Start of RECORDS FOR THE TASK

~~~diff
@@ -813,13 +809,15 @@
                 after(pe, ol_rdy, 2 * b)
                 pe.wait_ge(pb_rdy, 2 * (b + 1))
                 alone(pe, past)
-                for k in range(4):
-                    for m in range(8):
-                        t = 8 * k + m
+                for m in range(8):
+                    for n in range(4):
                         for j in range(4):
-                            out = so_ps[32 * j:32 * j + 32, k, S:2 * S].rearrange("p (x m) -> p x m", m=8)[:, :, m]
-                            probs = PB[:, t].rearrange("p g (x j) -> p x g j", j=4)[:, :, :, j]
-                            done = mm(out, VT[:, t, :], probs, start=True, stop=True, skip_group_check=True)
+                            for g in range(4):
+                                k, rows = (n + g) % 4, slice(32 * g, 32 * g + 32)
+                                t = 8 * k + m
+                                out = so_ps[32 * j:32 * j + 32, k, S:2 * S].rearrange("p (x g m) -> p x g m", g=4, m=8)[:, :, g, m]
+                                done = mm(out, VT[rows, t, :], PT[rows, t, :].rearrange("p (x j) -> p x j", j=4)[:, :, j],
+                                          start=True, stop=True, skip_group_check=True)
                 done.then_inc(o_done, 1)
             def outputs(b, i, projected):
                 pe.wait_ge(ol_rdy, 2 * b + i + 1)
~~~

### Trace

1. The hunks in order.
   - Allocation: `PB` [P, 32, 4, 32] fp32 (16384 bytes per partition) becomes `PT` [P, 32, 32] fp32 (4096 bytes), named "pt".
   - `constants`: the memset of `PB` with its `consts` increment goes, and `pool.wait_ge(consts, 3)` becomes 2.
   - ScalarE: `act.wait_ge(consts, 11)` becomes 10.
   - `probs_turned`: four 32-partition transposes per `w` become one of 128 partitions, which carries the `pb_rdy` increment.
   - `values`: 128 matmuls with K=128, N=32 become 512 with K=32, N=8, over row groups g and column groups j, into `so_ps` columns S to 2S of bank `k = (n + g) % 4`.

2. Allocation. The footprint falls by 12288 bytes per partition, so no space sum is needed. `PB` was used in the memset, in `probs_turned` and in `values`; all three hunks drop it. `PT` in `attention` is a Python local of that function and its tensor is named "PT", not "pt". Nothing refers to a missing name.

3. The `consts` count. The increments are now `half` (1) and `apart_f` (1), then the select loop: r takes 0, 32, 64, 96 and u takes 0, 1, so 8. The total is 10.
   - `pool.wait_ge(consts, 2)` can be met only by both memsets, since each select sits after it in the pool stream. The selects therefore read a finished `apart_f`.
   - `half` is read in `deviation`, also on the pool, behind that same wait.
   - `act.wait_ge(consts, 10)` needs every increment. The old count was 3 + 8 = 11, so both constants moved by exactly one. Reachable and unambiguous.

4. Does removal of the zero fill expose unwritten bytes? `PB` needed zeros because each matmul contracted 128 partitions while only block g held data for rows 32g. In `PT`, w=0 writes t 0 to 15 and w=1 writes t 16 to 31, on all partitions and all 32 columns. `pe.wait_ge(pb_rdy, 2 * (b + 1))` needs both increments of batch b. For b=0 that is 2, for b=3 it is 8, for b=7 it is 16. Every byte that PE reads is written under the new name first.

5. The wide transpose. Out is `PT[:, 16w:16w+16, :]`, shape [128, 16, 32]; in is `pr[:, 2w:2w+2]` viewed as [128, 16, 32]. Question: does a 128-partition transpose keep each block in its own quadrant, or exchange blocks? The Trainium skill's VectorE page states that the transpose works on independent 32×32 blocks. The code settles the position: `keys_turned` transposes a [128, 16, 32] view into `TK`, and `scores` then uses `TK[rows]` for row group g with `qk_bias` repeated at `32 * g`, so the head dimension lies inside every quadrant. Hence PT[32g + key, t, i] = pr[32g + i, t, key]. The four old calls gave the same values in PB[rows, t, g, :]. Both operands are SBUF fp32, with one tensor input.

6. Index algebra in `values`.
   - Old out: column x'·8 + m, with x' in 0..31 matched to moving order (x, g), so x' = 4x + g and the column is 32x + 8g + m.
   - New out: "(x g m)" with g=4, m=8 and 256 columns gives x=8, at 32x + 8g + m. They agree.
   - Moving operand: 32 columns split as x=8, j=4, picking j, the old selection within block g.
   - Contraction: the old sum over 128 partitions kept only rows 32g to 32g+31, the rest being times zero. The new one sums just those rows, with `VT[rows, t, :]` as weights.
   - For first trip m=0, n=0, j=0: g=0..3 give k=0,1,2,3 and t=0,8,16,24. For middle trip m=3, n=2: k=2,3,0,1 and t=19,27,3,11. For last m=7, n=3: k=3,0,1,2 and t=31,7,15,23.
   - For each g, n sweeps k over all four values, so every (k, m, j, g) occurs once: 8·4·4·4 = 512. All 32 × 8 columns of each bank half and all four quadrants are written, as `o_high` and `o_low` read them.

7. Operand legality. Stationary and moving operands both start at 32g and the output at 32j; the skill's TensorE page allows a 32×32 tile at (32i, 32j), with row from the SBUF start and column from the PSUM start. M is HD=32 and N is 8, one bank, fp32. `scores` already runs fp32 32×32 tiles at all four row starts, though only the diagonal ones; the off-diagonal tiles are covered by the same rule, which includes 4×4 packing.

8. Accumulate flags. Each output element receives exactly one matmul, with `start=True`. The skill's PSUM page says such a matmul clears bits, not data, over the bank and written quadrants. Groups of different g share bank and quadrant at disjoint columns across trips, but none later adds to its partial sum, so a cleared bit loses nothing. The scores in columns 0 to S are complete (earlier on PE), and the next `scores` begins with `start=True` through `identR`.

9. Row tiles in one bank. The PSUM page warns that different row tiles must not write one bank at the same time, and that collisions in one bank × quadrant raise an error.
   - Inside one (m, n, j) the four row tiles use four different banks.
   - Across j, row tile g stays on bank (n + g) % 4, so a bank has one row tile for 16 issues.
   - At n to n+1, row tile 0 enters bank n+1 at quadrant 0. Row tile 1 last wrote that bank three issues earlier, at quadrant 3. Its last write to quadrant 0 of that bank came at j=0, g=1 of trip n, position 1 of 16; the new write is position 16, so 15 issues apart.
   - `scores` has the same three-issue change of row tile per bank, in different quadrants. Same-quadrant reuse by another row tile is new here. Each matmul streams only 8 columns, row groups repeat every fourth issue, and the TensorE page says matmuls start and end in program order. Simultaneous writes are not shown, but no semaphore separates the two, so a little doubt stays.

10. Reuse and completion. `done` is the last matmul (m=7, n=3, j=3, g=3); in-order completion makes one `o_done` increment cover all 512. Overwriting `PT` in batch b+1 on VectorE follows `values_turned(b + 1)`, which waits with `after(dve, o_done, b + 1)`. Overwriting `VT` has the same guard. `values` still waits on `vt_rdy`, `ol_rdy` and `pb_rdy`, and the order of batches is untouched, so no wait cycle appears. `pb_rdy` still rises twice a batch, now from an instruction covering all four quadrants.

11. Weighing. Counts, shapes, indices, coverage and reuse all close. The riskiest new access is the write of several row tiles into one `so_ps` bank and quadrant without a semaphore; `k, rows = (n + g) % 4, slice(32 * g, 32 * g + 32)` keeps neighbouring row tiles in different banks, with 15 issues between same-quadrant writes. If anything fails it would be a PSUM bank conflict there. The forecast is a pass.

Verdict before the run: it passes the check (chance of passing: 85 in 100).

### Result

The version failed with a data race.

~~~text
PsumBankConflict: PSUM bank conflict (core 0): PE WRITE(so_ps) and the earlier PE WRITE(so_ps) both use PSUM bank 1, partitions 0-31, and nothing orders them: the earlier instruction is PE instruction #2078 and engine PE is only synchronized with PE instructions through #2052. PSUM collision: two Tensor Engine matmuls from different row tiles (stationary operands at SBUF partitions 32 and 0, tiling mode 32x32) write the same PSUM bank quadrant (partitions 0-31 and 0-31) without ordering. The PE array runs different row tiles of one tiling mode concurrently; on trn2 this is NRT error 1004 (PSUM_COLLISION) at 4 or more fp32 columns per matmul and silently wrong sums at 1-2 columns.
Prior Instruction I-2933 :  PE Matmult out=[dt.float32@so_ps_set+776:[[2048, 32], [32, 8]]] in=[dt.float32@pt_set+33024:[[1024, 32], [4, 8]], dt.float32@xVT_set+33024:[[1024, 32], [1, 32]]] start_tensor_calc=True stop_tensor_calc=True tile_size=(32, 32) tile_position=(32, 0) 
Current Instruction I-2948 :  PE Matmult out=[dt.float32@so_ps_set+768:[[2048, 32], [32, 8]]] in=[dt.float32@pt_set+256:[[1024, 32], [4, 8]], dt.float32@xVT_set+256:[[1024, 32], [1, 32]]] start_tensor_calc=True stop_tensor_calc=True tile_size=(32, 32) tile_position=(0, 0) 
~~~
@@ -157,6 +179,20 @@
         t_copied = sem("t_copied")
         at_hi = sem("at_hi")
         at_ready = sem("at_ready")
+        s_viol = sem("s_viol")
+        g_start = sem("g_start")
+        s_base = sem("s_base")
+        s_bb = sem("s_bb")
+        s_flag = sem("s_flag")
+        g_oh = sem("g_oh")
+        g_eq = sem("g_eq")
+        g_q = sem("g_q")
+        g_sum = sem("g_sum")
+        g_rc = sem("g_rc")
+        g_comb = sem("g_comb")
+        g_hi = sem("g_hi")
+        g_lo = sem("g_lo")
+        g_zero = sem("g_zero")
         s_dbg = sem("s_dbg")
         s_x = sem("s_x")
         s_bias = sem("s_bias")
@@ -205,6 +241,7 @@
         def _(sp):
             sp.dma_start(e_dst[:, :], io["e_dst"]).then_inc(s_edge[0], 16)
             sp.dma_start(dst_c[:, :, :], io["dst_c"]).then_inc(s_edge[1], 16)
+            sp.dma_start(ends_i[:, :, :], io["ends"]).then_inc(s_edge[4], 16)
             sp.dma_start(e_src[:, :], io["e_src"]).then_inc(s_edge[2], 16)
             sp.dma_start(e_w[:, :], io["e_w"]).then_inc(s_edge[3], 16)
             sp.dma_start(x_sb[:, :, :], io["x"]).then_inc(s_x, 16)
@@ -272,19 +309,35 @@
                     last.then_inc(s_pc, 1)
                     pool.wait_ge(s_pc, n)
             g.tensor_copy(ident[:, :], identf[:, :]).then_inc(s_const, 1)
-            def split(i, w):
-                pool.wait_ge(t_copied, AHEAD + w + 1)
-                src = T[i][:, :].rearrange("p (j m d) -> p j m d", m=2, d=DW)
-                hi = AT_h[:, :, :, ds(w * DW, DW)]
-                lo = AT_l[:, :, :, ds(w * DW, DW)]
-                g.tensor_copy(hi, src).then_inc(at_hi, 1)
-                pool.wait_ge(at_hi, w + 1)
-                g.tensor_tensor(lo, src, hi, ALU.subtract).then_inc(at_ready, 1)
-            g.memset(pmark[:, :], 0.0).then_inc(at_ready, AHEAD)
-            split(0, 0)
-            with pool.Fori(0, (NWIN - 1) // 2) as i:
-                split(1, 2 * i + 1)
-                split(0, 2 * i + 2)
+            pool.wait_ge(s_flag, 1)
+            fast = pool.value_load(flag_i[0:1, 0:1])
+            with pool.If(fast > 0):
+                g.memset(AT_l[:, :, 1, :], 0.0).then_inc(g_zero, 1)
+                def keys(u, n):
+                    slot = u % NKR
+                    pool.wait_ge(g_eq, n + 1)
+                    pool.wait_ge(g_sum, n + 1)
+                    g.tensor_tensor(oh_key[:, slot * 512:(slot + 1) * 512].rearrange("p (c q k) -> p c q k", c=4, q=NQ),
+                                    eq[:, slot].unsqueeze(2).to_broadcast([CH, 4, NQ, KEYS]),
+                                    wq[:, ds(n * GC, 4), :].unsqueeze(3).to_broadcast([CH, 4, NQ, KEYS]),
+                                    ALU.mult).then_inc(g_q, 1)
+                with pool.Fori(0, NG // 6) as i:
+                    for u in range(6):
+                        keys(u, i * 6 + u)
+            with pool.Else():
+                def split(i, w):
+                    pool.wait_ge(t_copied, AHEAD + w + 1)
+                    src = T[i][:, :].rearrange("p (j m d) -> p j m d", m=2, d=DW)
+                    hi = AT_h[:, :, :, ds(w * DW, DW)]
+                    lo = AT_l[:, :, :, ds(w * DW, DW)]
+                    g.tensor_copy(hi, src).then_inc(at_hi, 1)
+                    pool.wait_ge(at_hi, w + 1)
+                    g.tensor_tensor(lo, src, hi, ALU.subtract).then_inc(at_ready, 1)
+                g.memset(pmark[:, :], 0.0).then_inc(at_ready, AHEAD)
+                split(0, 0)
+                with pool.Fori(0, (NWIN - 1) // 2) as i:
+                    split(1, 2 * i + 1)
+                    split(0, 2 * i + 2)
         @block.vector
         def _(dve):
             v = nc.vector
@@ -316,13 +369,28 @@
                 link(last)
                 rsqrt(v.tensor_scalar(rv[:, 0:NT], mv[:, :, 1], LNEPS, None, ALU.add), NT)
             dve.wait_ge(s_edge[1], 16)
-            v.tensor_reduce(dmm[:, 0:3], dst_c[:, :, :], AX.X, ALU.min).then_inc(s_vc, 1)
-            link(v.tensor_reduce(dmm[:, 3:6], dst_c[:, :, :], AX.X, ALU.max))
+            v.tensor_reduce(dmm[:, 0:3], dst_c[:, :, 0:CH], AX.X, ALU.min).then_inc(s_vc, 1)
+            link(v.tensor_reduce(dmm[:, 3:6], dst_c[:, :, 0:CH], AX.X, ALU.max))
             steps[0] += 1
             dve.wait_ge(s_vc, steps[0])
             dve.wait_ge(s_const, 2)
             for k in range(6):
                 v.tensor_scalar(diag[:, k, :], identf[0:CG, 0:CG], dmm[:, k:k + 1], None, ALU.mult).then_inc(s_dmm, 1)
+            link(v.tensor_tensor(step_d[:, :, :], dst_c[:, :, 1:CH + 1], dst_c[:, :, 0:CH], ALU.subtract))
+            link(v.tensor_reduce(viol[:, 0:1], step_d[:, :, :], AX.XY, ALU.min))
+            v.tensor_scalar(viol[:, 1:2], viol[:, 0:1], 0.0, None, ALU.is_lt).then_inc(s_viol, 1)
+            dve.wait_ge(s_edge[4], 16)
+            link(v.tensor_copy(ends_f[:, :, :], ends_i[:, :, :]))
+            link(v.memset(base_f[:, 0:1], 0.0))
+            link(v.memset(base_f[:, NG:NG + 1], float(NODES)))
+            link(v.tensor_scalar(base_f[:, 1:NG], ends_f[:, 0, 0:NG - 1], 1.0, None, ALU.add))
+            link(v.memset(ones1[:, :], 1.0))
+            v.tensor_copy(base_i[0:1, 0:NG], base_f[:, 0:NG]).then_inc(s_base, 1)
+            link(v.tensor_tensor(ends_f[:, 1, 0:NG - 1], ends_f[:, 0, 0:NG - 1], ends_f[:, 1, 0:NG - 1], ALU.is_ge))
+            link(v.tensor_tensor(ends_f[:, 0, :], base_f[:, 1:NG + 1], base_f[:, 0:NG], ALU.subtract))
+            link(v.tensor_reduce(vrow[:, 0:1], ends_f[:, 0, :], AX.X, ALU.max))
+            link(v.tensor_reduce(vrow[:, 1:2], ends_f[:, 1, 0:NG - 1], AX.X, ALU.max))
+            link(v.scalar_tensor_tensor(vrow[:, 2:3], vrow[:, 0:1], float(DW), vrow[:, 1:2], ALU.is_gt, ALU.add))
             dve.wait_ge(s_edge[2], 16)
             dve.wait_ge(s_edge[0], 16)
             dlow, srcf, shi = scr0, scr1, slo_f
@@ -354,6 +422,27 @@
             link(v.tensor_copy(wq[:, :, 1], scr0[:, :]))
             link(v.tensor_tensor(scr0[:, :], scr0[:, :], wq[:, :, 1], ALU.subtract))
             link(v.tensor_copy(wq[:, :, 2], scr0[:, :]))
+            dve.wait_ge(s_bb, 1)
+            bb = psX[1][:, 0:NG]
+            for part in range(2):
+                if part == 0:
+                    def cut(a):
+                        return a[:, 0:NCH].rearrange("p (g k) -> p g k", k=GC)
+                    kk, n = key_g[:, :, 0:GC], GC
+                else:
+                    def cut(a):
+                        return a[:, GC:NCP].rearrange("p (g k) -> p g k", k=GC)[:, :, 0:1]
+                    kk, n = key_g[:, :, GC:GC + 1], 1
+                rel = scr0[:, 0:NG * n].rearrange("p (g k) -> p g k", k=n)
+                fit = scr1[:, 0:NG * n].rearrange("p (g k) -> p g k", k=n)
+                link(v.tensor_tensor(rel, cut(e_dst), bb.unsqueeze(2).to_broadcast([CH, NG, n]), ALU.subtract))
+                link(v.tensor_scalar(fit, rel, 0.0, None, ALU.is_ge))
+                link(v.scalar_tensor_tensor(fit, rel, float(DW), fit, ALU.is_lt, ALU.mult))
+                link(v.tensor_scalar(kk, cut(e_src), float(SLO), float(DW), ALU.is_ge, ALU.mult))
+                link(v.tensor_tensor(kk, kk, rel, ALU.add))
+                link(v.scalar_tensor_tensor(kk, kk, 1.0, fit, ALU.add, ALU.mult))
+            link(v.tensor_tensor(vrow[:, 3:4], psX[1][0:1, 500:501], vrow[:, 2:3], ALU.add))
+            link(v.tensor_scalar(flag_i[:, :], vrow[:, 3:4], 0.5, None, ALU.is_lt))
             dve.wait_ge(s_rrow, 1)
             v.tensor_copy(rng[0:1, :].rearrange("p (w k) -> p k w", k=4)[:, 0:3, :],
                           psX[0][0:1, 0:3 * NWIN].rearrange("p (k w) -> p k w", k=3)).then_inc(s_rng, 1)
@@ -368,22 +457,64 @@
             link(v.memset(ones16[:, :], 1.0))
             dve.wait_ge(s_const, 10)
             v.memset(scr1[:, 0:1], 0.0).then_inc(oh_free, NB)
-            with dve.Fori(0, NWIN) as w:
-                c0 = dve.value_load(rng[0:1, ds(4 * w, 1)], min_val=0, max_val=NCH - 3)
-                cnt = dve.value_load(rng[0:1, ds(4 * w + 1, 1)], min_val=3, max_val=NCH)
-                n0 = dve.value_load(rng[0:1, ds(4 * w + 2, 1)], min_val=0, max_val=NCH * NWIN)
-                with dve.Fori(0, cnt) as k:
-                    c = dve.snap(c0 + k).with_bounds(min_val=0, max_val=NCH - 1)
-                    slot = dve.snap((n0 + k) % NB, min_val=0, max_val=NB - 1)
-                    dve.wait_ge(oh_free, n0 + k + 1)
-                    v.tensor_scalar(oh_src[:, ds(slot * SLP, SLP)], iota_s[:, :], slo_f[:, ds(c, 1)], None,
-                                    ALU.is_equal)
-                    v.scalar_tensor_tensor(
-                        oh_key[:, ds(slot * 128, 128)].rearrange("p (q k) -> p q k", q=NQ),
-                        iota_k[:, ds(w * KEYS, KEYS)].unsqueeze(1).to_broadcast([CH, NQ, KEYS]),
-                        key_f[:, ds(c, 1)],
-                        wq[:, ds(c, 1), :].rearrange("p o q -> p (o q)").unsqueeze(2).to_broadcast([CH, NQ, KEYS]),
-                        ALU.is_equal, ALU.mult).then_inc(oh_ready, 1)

End of RECORDS FOR THE TASK

» **BRIEF**:
Write out exactly the lines above from the line with "1. The hunks in order." through the line with "four 32-partition transposes", both of them included, and leave out all other lines.

» **WRITTEN SOLUTION**:
1. The hunks in order.
   - Allocation: `PB` [P, 32, 4, 32] fp32 (16384 bytes per partition) becomes `PT` [P, 32, 32] fp32 (4096 bytes), named "pt".
   - `constants`: the memset of `PB` with its `consts` increment goes, and `pool.wait_ge(consts, 3)` becomes 2.
   - ScalarE: `act.wait_ge(consts, 11)` becomes 10.
   - `probs_turned`: four 32-partition transposes per `w` become one of 128 partitions, which carries the `pb_rdy` increment.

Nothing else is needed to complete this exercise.